Based on the output, there is a slight curvature, and potential
outliers, suggesting that the relationship between BounceRates and
isRevenue is not perfectly linear. Same holds for the
ProductRelated_Duration variable, as data points follow a concave
pattern (Fig. 2).
In order to reduce curved patterns, I will use transformations to
achieve a better fit with respect to the reference line (Fig. 3). With
the square root transformation BounceRates1 appears to have
a stronger negative linear relationship with Revenue.

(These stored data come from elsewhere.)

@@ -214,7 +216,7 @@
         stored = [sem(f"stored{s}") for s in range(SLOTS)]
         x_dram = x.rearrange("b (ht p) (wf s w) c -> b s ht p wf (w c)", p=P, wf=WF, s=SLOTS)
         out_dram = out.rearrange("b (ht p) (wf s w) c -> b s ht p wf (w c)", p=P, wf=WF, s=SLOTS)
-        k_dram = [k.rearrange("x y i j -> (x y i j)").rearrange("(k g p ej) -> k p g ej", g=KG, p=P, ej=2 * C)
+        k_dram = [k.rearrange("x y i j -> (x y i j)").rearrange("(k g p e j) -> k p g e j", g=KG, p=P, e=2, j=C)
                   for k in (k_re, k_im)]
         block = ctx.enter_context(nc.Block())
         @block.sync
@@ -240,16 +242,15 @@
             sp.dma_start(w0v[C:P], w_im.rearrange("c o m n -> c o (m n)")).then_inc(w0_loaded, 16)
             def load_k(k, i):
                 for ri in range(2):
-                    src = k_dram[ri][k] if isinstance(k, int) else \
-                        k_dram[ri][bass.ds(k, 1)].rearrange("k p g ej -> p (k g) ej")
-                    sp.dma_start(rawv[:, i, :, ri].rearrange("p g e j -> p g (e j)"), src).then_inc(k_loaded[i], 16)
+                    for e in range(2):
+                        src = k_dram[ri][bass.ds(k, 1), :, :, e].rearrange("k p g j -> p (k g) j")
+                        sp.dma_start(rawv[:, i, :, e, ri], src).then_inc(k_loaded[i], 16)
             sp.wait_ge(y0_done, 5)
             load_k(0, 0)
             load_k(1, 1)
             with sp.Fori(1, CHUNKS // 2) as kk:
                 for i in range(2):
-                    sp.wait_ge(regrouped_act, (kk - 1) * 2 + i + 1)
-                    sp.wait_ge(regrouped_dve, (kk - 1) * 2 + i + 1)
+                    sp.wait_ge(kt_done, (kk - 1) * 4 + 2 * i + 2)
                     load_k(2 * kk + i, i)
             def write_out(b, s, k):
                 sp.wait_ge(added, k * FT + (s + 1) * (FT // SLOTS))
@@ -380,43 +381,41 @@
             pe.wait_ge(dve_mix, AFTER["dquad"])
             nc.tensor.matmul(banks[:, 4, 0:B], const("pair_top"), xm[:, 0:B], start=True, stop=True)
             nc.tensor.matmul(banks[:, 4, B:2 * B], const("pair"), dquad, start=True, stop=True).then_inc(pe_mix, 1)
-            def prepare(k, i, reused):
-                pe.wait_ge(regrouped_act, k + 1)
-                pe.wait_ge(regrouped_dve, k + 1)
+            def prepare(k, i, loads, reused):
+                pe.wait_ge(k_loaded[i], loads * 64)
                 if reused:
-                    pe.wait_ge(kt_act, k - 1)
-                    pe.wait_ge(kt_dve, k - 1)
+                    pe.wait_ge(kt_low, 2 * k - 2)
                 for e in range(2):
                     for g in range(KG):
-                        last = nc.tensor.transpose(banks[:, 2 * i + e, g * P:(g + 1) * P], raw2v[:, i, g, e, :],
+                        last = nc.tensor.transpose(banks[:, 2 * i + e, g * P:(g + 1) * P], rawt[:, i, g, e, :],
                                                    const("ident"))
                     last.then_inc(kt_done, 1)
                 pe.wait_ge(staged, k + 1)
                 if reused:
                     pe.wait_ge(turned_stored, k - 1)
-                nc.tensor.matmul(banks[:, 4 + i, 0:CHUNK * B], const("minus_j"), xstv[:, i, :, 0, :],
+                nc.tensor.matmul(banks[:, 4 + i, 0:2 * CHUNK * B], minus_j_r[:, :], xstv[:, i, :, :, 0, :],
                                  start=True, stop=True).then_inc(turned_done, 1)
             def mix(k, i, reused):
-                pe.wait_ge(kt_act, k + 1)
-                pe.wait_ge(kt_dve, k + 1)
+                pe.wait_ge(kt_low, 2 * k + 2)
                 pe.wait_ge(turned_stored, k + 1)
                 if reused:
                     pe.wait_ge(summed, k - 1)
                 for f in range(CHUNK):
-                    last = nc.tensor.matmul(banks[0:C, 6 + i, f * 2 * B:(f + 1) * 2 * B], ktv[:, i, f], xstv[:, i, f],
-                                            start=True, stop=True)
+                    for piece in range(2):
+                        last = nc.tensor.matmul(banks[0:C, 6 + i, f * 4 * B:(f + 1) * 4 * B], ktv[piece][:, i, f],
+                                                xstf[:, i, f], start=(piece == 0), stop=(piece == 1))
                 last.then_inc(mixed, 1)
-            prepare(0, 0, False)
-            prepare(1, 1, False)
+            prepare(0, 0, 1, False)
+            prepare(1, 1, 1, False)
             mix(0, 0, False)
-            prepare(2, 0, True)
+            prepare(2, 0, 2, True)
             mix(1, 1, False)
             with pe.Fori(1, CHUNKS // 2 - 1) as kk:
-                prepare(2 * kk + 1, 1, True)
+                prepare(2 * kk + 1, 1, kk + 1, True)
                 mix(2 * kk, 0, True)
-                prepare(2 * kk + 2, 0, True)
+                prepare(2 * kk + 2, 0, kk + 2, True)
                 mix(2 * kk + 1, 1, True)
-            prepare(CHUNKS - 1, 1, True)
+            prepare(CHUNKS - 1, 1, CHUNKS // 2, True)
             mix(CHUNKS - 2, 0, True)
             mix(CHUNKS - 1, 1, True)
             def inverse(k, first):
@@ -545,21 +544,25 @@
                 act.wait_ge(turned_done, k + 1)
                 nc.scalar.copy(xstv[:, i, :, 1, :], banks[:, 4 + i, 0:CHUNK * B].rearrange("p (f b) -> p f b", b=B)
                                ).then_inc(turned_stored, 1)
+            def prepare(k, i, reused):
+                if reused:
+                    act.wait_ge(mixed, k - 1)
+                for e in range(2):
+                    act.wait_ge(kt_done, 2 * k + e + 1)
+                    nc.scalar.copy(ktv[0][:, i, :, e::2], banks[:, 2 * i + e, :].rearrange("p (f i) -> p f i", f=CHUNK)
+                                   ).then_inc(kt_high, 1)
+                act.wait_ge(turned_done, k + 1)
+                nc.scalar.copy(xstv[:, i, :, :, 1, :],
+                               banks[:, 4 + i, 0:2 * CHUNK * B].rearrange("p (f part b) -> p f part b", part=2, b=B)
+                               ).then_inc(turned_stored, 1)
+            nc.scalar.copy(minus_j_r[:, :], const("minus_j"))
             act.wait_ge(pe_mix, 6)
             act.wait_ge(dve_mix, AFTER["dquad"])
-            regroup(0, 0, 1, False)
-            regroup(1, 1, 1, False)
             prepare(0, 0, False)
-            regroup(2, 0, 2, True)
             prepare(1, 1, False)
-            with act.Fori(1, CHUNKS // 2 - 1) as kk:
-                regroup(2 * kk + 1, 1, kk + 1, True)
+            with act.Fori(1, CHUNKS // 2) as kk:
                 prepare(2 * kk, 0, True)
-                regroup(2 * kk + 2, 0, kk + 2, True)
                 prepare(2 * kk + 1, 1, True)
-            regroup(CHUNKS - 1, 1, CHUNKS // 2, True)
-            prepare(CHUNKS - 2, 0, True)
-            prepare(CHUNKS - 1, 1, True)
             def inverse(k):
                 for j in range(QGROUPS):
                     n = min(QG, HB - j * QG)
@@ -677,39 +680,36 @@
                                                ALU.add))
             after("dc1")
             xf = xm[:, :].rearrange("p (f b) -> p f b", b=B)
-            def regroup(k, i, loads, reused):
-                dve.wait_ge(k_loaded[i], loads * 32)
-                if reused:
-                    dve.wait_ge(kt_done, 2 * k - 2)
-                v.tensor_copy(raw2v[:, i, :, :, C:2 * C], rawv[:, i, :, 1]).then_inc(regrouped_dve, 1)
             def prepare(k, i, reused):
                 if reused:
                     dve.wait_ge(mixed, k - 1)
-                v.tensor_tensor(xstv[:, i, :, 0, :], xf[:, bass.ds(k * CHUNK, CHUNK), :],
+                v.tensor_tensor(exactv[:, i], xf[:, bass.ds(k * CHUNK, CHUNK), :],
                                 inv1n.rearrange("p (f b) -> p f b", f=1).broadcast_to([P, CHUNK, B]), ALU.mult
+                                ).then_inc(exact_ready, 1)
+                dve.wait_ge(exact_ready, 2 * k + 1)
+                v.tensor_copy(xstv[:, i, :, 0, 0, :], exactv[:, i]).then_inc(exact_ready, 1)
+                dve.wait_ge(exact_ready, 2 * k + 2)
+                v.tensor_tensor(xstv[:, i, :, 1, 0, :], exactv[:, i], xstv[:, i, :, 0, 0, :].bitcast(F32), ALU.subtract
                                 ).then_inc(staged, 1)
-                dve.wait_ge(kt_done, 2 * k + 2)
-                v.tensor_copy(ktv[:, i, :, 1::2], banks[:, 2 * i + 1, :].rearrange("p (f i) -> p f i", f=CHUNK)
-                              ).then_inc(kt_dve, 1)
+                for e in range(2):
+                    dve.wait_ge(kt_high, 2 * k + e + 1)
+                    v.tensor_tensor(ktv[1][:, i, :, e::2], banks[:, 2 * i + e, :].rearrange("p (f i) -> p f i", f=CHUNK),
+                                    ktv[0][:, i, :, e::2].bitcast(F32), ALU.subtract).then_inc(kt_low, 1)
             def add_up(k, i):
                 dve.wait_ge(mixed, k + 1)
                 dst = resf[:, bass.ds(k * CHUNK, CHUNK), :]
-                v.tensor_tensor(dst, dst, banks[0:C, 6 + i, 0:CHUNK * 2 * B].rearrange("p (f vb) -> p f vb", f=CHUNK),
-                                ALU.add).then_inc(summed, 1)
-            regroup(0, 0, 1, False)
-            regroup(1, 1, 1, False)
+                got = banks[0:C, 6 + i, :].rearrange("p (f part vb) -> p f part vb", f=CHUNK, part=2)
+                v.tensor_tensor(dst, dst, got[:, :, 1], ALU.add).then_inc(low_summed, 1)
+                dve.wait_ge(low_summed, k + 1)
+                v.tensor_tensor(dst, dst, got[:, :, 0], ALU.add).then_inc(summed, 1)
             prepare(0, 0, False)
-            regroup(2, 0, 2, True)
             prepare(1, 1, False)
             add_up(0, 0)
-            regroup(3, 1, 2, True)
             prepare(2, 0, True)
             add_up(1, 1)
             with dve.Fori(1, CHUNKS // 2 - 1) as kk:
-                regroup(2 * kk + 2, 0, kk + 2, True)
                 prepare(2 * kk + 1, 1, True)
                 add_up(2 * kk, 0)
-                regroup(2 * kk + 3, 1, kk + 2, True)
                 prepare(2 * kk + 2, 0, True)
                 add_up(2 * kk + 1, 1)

ProductRelated_Duration, after being raised to the power of
0.33, achieves a better positive linearity, but it still has
fluctuations along the reference line. We will consider linearity
conditions satisfied for all 4 predictors now.
Next, I perform a stepwise regression as an automated variable
selection procedure (Fig. 4), which suggests considering all four
predictors: ProductRelated_Duration_trans,
BounceRates1_sqrt, VisitorType, and
Weekend. I proceed to fit a multiple logistic regression
model. All predictors, except for Weekend are statistically
significant, with p-values below 0.05. Weekend has p-value
of 0.11, which is above the significance level of 0.1, but, I will still
consider it. Additionally, I check for potential issues of
multicollinearity using the vif function. Since all
Variance Inflation Factors (VIFs) are below 5, there are no significant
concerns regarding multicollinearity.
Now, I consider potential interactions between the predictors. The
emplogitplot2 output suggests a potential interaction
between ProductRelated_Duration and Weekend,
as the lines showing the association between the predictor and response
are not parallel, indicating that the effect of
ProductRelated_Duration on the response may differ
depending on whether it is a weekend (Fig. 5).

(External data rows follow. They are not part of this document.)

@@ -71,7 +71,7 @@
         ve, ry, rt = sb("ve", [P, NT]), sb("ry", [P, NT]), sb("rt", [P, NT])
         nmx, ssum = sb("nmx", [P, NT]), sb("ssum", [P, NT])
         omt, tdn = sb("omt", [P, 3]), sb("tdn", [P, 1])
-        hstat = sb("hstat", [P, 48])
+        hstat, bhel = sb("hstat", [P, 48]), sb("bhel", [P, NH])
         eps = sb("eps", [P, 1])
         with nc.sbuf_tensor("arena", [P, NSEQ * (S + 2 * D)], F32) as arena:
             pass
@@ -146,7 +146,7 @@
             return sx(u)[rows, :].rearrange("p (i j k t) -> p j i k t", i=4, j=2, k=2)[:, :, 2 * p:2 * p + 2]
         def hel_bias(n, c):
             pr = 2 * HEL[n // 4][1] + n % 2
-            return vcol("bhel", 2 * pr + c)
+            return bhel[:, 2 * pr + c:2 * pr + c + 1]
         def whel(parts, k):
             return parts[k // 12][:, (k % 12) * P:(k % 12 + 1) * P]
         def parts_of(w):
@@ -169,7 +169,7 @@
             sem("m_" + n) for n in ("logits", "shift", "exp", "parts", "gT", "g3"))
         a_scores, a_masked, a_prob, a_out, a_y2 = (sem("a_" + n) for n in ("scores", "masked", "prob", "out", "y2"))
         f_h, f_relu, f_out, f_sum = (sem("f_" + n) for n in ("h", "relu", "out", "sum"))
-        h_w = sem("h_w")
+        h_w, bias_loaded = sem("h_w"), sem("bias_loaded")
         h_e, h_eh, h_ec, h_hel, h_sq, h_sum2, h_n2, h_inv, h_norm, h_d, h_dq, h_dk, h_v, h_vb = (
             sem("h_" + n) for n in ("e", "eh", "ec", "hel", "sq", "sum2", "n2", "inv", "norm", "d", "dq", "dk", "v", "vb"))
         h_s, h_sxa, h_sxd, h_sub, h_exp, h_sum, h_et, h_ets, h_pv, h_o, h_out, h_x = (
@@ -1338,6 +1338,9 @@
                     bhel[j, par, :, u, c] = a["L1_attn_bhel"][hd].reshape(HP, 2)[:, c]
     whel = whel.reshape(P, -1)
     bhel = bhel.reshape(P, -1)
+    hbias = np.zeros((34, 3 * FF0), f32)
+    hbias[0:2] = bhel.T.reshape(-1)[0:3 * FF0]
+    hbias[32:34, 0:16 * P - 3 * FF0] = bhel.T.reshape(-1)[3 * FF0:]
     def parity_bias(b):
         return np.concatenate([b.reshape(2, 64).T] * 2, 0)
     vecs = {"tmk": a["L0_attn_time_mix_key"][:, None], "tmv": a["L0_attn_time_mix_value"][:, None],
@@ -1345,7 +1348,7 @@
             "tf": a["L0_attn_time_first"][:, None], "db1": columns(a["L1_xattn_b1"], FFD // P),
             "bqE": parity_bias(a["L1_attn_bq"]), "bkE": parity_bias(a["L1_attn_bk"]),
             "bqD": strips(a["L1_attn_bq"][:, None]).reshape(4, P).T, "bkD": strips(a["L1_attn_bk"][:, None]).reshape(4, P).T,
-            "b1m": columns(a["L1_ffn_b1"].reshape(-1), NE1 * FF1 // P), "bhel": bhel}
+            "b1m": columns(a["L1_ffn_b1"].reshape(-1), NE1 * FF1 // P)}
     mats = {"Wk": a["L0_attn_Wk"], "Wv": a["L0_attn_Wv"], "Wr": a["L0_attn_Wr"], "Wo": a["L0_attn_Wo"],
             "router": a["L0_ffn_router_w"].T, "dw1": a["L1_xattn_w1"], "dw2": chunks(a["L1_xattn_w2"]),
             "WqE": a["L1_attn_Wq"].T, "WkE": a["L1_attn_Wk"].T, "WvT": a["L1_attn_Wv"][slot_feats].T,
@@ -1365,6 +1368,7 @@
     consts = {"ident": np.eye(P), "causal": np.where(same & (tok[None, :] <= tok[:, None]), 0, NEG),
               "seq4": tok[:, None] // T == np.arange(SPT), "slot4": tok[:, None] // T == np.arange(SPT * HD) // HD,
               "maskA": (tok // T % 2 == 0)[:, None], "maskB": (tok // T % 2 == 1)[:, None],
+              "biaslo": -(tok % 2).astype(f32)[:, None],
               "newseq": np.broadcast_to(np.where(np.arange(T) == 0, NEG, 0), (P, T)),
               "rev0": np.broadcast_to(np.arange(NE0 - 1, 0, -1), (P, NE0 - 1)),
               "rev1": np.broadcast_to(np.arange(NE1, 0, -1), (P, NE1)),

Before proceeding with model fitting, I filtered the shop data to get
rid of NA values which appeared in the datatset after transforming the
variables. Model 1 includes three predictors, such as
ProductRelated_Duration_trans,
BounceRates1_sqrt, VisitorType (Fig. 6.1).

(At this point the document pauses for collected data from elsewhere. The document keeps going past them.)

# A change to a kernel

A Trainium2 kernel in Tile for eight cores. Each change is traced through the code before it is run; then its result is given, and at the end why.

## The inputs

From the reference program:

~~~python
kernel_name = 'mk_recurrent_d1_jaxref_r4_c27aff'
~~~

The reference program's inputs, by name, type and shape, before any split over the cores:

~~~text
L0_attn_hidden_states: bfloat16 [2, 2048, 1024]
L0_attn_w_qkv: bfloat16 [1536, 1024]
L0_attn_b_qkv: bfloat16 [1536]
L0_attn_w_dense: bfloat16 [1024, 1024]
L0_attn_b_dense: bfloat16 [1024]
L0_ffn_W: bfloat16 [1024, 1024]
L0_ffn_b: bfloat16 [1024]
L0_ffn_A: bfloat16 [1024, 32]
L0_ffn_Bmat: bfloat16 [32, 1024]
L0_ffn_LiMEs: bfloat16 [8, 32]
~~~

Model 2 includes all four predictors (Fig. 6.2).
Model 3 includes all four predictors and an interaction
term (Fig. 6.3). Based on msummary output, the interaction
term has a p-value of 0.49 which is above the significance level of
0.05, so it doesn’t add a lot of explanatory power to the model. I will
include it in the likelihood ratio test below to confirm this
finding.
Based on the likelihood ratio test, which is used to compare the
goodness of fit between multiple models, Model 2 has a p-value of 0.11
and Model 3 has a p-value of 0.33, which means that the smallest model
(glm1) is the best at explaining variation in Revenue.
## Likelihood ratio test
##
## Model 1: Revenue ~ VisitorType + BounceRates1_sqrt + ProductRelated_Duration_trans
## Model 2: Revenue ~ VisitorType + BounceRates1_sqrt + ProductRelated_Duration_trans +
## Weekend
## Model 3: Revenue ~ VisitorType + BounceRates1_sqrt + ProductRelated_Duration_trans +
## Weekend + ProductRelated_Duration_trans * Weekend
## #Df LogLik Df Chisq Pr(>Chisq)
## 1 4 -3561
## 2 5 -3560 1 1.88 0.17
## 3 6 -3560 1 0.58 0.45
In order to support the selection of the model glm1 (Revenue ~ VisitorType + BounceRates1_sqrt + ProductRelated_Duration_trans), I will compare the first and the second models’ glm2 (Revenue ~ VisitorType + BounceRates1_sqrt + ProductRelated_Duration_trans+Weekend) Explained deviance, AIC, and concordance values.cExplained Deviance is an \(R^2\)-like measure for logistic regression. The Explained Deviance of model glm1 is 0.10081, while for model glm2 it is 0.10114. glm1’s and glm2’s AIC value is 7080. I will also consider the c-statistic, which measures a model’s ability to correctly rank predictions for binary outcomes. Concordance is 0.73 for both models (Fig. 7). The two models have very similar values, thus a simpler model is a better choice in this case.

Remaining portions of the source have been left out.